NewsKCR announces direct cash, free fertilizers for farmers

In a big boost to Telangana’s ailing farm sector and to end farmers’ suicides, Chief Minister K. Chandrasekhar Rao has announced a massive populist scheme of free fertilisers and direct cash at the rate of Rs 4,000 per acre to all cultivators from the coming agricultural season, which begins June 2018.

The amount through direct cash would be directly deposited in the farmers’ bank accounts, thus reducing the interference of middlemen. This move is expected to benefit around 55 lakh farmers who cultivate about one crore acres during the kharif season. They usually consume around 26 lakh tones of fertilisers every year.
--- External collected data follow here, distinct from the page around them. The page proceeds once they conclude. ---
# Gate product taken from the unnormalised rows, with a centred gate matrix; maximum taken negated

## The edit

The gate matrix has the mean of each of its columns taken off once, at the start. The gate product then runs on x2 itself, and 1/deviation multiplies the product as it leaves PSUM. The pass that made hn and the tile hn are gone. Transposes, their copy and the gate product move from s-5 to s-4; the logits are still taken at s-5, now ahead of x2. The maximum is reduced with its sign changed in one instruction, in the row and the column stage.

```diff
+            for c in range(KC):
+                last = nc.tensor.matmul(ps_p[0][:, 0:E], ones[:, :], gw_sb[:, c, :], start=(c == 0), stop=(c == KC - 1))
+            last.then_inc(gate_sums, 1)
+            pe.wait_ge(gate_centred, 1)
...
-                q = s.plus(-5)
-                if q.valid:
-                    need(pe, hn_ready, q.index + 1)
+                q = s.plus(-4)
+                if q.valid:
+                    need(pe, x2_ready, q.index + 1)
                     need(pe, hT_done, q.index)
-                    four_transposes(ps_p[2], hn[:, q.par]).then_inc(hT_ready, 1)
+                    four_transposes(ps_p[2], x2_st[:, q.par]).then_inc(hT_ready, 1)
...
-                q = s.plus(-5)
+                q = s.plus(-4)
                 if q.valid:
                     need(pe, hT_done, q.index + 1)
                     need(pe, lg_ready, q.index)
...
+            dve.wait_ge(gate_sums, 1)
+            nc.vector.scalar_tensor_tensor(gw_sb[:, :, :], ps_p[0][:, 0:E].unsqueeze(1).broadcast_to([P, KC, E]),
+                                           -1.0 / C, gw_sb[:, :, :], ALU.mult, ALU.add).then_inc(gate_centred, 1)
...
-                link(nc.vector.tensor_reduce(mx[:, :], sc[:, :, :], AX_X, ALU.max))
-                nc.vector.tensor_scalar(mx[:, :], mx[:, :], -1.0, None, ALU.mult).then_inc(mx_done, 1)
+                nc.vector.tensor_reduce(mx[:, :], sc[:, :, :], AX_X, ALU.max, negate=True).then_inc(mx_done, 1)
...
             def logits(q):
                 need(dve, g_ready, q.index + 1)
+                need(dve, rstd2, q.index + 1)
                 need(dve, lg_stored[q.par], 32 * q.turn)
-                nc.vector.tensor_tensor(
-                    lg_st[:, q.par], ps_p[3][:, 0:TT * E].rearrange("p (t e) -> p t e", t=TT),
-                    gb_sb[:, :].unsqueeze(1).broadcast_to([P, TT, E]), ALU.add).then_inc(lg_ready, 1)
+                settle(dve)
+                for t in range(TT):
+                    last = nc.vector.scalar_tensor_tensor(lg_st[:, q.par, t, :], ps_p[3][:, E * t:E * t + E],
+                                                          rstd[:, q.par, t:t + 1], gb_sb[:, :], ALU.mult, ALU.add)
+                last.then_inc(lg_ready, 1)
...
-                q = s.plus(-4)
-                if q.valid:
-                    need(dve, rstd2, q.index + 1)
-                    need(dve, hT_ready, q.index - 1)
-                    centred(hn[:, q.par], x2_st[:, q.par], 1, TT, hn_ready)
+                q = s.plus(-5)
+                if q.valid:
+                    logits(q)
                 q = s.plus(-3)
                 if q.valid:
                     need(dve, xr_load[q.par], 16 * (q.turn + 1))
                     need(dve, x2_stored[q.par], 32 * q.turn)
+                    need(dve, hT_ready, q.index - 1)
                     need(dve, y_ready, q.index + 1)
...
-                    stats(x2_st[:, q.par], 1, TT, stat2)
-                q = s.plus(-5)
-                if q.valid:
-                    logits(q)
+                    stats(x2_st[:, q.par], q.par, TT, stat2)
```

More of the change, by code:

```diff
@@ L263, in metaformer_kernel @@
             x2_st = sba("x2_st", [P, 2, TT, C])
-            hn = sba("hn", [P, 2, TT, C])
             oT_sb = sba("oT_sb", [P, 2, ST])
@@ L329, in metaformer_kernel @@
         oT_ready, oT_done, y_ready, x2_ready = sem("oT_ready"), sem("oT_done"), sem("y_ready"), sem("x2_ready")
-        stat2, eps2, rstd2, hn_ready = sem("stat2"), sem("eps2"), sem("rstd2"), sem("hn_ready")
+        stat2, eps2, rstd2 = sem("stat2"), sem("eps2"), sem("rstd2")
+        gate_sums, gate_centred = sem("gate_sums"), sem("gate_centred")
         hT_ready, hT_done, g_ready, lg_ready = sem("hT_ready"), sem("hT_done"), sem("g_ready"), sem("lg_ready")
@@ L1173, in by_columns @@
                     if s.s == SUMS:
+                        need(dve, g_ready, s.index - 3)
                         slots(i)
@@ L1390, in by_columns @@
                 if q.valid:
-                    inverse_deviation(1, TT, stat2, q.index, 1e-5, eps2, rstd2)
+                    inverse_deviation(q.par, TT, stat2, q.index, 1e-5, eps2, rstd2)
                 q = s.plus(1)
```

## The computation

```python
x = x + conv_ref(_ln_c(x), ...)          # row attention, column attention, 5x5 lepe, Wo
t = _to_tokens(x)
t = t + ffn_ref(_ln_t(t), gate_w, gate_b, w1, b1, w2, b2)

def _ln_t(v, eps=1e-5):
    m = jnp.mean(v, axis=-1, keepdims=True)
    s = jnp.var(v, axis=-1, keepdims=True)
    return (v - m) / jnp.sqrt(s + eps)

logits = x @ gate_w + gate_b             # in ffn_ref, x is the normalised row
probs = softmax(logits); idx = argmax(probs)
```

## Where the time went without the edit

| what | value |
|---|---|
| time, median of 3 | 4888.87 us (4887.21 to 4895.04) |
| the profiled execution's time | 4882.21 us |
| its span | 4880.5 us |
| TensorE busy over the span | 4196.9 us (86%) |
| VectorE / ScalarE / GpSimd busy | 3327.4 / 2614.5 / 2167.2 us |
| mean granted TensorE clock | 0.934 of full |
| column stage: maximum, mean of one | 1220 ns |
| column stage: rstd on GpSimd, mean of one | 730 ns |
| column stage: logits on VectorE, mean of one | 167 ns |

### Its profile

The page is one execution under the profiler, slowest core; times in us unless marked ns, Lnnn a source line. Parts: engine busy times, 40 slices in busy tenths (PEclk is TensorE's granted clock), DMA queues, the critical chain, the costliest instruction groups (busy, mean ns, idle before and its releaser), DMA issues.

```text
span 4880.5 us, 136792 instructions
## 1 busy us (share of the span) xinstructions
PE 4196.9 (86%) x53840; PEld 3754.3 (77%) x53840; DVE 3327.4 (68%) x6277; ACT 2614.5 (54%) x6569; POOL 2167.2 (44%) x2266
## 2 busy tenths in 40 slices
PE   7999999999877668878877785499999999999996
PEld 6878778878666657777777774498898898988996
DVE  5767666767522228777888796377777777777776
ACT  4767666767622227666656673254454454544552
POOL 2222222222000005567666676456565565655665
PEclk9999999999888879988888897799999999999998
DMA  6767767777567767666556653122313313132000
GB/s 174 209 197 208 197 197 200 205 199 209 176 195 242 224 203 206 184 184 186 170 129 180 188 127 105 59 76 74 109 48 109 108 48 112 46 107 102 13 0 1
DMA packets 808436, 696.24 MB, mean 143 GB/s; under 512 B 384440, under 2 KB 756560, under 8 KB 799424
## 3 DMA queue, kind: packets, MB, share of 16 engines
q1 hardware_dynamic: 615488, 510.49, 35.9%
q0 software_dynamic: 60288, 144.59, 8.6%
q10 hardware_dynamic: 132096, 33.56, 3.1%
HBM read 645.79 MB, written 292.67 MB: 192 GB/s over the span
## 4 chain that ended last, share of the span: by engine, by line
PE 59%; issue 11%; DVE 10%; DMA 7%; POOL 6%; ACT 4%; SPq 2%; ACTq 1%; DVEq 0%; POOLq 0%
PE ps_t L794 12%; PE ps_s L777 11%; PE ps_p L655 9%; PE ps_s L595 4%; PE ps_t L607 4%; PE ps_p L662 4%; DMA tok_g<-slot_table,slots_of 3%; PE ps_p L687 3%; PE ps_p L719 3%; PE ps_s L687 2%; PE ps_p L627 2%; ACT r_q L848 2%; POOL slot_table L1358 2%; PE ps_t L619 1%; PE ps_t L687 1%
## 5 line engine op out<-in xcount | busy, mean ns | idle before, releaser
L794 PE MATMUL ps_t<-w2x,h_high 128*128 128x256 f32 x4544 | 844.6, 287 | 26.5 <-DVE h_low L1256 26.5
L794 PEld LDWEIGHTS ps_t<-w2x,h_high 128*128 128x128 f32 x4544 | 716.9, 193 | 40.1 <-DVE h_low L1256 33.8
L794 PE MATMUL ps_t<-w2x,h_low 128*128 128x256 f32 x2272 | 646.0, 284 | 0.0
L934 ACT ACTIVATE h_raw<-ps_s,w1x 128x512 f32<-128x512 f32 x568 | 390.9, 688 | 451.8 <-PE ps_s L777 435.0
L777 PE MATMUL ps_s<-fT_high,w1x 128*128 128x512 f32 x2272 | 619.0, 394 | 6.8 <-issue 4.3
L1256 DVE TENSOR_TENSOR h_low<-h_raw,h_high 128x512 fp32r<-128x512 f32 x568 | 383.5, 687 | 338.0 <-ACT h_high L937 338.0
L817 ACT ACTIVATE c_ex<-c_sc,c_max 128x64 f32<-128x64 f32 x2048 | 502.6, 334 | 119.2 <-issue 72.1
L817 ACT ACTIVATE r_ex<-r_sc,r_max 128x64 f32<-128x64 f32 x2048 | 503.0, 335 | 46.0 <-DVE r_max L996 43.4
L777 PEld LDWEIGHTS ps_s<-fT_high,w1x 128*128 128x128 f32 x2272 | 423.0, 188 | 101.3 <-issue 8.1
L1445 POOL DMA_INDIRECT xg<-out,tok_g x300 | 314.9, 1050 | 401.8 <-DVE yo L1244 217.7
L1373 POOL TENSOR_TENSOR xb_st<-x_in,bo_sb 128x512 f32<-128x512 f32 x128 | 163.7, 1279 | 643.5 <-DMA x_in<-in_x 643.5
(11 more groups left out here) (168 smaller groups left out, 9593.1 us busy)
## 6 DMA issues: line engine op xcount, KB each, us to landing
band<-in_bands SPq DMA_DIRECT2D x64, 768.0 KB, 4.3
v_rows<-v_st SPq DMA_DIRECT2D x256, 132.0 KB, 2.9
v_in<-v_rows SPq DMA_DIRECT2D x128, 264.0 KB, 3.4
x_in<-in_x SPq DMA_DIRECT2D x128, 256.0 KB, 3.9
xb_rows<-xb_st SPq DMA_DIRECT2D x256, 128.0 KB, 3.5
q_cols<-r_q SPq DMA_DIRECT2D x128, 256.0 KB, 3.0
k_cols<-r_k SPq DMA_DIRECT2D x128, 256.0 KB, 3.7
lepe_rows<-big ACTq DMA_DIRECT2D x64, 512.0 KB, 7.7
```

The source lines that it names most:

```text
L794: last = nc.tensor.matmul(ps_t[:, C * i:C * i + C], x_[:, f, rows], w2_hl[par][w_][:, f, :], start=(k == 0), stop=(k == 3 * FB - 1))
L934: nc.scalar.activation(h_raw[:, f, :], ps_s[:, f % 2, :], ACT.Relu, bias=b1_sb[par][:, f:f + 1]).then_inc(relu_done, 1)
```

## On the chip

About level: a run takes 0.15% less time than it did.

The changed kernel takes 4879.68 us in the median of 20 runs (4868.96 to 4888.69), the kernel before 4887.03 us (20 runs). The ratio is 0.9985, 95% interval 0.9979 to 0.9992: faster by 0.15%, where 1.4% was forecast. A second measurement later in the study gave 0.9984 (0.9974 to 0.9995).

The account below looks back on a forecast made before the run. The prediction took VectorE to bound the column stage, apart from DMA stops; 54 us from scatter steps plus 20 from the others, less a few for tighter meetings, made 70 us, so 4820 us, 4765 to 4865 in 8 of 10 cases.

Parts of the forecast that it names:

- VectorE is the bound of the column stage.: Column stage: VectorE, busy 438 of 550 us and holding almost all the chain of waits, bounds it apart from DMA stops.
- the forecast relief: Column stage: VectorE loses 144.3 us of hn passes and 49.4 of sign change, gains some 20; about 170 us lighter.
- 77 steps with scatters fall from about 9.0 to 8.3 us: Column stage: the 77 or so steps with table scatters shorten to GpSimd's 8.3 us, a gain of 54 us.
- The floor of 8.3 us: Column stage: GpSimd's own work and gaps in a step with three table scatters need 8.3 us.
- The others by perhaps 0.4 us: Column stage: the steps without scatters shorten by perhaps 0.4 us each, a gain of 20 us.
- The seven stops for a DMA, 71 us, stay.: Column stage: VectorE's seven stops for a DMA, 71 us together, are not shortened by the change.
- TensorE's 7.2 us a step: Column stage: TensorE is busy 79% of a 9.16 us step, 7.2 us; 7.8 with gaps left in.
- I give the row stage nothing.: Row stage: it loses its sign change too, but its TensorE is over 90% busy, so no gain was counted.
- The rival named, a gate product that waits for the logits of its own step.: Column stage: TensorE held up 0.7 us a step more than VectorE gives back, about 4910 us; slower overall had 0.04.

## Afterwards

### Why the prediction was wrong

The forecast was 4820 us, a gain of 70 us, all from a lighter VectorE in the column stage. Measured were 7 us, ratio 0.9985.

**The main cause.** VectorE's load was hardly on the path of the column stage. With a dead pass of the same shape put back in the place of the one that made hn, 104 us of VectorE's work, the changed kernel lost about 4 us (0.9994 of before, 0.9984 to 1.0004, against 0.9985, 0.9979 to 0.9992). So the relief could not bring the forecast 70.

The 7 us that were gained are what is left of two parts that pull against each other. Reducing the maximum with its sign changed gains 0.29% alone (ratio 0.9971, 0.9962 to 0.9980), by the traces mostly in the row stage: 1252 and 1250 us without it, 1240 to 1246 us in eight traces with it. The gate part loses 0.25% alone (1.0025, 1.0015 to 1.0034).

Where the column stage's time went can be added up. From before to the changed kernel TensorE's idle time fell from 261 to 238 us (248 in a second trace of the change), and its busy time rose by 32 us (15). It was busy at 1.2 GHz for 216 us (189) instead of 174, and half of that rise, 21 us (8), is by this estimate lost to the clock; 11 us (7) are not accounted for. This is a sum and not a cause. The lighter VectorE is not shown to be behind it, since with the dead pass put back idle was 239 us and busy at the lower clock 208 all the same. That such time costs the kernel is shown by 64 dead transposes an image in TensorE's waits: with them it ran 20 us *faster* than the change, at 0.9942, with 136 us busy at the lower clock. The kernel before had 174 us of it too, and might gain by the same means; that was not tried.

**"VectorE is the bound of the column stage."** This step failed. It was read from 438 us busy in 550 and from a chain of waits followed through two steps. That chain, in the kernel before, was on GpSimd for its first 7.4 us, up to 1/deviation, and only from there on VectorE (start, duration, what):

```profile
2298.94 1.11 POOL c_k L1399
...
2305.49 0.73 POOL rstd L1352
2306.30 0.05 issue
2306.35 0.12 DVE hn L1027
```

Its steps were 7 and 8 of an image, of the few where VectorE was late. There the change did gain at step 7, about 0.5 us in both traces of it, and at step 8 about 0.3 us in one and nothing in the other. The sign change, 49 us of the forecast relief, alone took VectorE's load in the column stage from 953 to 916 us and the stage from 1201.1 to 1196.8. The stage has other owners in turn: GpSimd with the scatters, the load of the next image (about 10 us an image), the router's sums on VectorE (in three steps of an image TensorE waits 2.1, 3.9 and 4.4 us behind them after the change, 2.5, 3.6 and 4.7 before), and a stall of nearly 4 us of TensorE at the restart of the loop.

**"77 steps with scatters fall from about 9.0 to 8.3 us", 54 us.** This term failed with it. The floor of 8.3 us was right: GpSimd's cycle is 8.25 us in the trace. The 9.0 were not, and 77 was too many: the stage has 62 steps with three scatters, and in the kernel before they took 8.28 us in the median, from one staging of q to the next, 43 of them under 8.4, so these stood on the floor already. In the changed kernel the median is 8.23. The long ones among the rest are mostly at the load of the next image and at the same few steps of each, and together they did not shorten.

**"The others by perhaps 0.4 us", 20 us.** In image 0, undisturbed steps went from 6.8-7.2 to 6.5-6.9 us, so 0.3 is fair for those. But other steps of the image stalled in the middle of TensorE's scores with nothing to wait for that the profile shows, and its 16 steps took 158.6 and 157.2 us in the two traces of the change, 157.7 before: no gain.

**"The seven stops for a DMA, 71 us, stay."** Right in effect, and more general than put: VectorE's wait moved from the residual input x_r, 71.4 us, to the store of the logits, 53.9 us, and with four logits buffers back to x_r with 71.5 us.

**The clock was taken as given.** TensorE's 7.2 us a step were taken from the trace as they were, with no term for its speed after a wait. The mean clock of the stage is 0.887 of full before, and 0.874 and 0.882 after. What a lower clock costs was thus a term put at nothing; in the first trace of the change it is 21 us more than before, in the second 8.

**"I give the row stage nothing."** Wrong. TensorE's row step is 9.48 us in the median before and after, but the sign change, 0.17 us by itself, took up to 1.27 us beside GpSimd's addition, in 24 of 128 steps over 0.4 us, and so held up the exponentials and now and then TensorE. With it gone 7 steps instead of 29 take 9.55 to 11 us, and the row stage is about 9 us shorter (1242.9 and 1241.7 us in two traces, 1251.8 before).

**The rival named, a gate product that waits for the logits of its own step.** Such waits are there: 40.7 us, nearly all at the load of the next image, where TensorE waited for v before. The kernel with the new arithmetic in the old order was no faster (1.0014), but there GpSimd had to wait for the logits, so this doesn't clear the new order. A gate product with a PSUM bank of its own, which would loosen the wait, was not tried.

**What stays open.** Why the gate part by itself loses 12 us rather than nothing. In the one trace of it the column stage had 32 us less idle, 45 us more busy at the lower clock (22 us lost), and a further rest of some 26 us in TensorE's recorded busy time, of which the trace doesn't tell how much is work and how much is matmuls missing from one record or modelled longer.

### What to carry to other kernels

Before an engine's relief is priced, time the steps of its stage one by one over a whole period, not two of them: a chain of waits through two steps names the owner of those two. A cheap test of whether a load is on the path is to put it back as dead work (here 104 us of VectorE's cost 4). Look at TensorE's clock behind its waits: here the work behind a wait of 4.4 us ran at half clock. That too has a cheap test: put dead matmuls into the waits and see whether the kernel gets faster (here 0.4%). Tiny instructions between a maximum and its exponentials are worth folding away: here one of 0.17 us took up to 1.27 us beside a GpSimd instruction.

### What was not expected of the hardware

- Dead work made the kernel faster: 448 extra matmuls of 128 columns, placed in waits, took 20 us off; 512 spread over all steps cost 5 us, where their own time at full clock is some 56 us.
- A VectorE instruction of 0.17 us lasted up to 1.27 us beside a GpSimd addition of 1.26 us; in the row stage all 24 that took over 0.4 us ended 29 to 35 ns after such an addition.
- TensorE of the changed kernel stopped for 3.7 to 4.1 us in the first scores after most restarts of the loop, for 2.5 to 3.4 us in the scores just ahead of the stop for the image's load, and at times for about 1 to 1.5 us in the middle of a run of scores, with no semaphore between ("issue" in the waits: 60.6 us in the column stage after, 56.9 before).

KCR announced the sops after farmers gathered at his official residence in Hyderabad on Thursday. He claimed that this is the first time in India that a state government will bear the cost of fertilizers.

The move is expected to cost the exchequer around Rs 3,000 crore. This comes close on the heels of payment of last of the four installments of Rs 4,000 crore to banks towards the waiver of farm loans announced three years ago. With this, Telangana has borne the full cost of Rs 17,000 crore of farm loan waiver. The TRS government, which promised a farm loan waiver in its election manifesto of 2014, has been implementing the scheme in a phased manner. It has paid a total Rs 17,000 crore to the bankers in four installments since then. Now that the full amount has been reimbursed by the government, the banks can give fresh loans to around 36 lakh agricultural borrowers.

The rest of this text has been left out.